但是武歌可不這麼想,他還想繼續找點樂子,繼續耍一耍蘇澤。於是他說道,“你回來了,哪怕你是自首,也不能洗脫掉雪兒看管不力,因爲失職,才讓你得以逃跑的罪過啊。”
“你……你這混蛋。”蘇澤見到這武歌似乎不跟他講道理,那我蘇澤也就不和你講道理了,蘇澤拔出太刀,向天一指,借來的正是大霧之力。只見蘇澤再一化功,周圍就霧氣繚繞,遠處的事物也隨之變得一片模糊,根本看不清楚。
“蘇澤公子,這是做什麼呢。”武歌情緒沒有半點波動,依舊不緊不慢地說道。
“既然你不講理,我也就不講理了。”蘇澤說着,就要揮刀砍過去。
“罷了!把雪兒小姐放開吧!”武歌一聲令下,那些劊子手就把雪兒脖子上的繩圈摘了下來,往前一推,受驚過度的雪兒,此刻沒有任何依靠,只能向前跑去,撲到蘇澤懷裡,大哭起來。
“沒事了。雪兒。”蘇澤安慰道,“這一切都怪我,沒有聽你的勸告,擅自逃跑,給你添了麻煩,對不起。

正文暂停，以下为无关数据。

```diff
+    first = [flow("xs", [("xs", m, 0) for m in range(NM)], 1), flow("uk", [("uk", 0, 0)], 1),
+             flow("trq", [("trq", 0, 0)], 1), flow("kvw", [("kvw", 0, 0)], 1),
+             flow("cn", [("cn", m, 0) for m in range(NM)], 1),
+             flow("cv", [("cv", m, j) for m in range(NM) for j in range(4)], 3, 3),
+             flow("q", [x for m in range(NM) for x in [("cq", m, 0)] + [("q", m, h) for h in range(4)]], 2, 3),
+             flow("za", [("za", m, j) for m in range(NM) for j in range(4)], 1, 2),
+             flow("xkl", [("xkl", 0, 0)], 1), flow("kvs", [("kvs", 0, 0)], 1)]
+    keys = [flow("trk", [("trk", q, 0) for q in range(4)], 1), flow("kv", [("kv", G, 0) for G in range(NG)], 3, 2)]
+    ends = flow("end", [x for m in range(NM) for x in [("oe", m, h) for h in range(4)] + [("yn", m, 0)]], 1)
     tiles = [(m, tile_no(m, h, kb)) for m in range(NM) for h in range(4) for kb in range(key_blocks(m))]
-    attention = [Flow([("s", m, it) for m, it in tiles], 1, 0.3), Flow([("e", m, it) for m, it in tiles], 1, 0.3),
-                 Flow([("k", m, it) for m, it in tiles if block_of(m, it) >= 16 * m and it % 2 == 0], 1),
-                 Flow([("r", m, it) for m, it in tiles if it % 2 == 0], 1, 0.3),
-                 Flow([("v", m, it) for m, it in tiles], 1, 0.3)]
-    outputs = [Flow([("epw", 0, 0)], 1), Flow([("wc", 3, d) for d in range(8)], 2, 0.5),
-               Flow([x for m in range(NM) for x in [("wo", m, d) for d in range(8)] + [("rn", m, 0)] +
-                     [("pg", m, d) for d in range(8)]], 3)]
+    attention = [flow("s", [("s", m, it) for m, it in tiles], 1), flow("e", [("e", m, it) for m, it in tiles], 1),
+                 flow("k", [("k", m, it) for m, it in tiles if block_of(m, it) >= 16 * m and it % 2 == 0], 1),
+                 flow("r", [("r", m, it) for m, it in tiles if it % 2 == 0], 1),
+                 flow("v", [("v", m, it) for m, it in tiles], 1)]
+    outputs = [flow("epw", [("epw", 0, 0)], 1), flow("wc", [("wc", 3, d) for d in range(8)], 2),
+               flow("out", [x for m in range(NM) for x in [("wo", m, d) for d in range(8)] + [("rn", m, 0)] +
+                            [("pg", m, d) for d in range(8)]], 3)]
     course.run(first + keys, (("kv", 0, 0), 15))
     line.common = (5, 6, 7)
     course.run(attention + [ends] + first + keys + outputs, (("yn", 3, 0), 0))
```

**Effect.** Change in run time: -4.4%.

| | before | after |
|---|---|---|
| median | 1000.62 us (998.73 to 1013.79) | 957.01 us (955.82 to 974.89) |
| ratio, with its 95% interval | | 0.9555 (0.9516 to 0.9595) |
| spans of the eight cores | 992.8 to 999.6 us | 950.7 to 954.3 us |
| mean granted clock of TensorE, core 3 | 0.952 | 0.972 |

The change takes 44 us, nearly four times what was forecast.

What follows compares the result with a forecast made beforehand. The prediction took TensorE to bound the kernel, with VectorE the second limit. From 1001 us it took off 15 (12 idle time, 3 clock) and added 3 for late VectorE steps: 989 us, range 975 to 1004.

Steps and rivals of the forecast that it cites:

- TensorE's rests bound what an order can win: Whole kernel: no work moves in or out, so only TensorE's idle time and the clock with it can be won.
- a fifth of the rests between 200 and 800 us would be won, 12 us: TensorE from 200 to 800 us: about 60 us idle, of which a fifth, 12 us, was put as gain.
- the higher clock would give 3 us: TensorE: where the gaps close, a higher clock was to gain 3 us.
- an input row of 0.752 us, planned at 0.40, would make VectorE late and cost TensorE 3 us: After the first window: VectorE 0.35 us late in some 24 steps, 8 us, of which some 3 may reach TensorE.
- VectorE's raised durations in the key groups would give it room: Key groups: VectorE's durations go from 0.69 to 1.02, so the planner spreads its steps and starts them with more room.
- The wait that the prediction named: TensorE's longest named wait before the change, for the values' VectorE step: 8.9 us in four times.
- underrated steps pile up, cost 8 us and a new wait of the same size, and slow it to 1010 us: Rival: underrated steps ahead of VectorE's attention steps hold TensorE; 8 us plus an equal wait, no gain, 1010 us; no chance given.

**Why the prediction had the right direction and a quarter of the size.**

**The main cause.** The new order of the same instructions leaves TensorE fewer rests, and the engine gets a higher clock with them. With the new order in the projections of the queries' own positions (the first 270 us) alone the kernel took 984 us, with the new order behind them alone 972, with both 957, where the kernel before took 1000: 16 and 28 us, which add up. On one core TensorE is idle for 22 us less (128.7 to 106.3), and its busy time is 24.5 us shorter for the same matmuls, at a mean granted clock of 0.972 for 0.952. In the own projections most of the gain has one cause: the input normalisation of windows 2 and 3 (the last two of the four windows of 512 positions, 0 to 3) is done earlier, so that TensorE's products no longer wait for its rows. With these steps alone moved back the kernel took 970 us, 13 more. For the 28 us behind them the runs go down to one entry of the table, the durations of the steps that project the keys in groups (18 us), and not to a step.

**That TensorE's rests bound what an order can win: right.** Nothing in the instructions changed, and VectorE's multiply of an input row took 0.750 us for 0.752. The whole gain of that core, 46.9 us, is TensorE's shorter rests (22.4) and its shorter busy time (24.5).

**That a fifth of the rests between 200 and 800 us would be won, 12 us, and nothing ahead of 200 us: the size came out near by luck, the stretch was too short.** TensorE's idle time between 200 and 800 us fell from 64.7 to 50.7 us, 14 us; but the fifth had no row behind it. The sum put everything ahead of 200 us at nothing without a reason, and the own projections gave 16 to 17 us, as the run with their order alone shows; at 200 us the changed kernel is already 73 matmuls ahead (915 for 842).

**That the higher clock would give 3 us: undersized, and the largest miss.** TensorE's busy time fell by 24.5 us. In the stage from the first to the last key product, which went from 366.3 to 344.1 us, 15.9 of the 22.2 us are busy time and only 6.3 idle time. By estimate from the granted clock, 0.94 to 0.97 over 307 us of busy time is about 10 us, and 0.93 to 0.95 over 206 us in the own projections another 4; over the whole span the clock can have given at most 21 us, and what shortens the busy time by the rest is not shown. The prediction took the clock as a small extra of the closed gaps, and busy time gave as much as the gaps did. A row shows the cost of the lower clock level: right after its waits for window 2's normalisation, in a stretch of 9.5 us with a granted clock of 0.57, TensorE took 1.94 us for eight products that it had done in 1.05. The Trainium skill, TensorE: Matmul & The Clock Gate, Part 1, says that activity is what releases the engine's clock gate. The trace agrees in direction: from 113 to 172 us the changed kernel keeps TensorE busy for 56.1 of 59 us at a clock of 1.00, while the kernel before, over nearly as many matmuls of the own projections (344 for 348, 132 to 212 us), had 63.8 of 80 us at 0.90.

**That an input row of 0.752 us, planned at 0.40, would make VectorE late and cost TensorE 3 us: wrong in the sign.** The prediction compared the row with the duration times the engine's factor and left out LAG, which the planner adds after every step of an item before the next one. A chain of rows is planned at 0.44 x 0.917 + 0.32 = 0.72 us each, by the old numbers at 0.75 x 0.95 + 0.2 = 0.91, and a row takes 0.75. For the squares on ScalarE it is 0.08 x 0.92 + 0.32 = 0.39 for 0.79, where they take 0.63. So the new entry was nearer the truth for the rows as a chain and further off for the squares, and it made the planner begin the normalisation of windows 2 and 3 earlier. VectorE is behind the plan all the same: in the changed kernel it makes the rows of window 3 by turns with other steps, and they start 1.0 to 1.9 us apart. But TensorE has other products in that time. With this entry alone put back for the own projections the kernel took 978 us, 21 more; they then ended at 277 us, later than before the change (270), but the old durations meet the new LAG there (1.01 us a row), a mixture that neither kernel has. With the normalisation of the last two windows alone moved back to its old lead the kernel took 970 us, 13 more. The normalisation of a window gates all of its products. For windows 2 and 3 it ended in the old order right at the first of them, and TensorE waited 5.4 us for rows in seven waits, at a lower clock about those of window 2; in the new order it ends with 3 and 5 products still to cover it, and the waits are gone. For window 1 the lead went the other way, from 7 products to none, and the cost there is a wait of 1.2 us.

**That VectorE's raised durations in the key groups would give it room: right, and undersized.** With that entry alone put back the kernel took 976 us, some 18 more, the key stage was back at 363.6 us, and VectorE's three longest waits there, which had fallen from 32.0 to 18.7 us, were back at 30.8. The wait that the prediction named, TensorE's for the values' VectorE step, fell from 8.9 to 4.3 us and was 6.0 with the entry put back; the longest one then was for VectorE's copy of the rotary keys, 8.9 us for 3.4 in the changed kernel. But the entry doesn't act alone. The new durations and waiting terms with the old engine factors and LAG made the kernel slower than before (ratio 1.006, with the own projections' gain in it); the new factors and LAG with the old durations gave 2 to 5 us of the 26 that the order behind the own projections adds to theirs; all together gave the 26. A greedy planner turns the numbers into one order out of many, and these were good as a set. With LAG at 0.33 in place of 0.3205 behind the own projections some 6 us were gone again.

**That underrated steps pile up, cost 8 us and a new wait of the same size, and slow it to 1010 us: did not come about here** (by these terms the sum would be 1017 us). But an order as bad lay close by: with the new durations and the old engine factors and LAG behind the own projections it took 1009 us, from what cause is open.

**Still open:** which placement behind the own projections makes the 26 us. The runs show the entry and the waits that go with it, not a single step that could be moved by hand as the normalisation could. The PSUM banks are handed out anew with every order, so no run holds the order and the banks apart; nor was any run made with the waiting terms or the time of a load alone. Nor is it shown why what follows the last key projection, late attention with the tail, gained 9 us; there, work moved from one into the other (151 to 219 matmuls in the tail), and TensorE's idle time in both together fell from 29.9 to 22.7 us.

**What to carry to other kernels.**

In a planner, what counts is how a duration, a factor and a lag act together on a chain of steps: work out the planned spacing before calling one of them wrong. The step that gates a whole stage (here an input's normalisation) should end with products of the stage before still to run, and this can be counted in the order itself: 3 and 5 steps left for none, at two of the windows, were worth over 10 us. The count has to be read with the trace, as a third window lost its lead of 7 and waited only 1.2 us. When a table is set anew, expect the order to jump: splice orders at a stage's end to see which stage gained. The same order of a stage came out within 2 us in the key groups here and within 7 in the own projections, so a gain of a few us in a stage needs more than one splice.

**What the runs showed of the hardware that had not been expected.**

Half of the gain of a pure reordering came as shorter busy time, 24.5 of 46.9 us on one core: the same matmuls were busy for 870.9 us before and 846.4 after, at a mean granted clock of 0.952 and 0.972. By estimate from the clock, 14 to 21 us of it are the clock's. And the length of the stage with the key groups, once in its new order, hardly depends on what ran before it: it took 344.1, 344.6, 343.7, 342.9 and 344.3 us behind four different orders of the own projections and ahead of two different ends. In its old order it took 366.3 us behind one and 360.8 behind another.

現在有我在這裡,他們不敢傷害你的。”
“呀。真是令人感動。蘇澤公子還真是正人君子。”武歌說道。其實這一切,都是武歌的計謀。武歌早就算計好了。他壓根就沒想要殺雪兒,但是他料定了蘇澤就躲藏在門派地牢的某處,只是藉此計謀,把蘇澤給騙出來。武歌對蘇澤的性格十分了解,他確信,只要自己對雪兒下手,蘇澤絕對是不會坐視不管的,結果正如武歌所料,蘇澤果然是傻乎乎地就中計了。
其實,也真不能說是蘇澤傻,畢竟身爲一個男人,沒有比責任更重大的事情,因爲他的逃跑,雪兒受到了牽連,所以他就有責任。蘇澤正是這麼想的,才中了武歌的計謀。
“混蛋。你要是下次再敢這麼對她,我決不輕饒。”蘇澤威脅道。見到已經基本沒有打起來的可能了,自己也馬上又要回到囚徒的生活了,蘇澤就把太刀收回刀鞘,大霧也漸漸散去了。
“哈哈,那就有請蘇澤公子的大駕,再回到我安排的住處吧。”武歌得意地說道。
“哼。遲早,我也要讓你們加倍奉還,這一切。”孟軒冷冷說着,隨即又對雪兒說道,“雪兒,沒事了,不要再哭了,我們就先回去吧。”
回到牢房裡,蘇澤五味雜陳,心裡很不是滋味,想想自己,距離自由,也不過一步之遙了,竟然就這麼着,就被抓回來了。李中庸也是給自己,提供了脫逃之道了,可是也被自己白白葬送了。可是,我蘇澤不後悔。我承擔起了作爲一個男人的責任。
“蘇澤,剛纔,謝謝你。我心裡,真的很過意不去。”雪兒說道,她對蘇澤的稱呼,也變得親暱起來,只是叫蘇澤兩個字了,這倒是讓蘇澤有些不適應了。
“沒事的,這是我應該做的。我早就說了,是因爲我,你纔會遭此橫禍,我也有責任。你就不要心裡過意不去了。”蘇澤說道。
“可我,真的……蘇澤,你不管有什麼要求,我都會答應你的,哪怕是……”雪兒把手放在了領口的第一顆釦子上,彷彿要解開一般。
“不……不必了。”蘇澤連忙說道,臉色已經是漲得十分紅。
“傳蘇澤,武歌將軍有事要問你!”一個侍衛的聲音傳來。
“又是什麼事,這傢伙。”蘇澤和雪兒相對一視,確認過眼神,蘇澤就走了出去。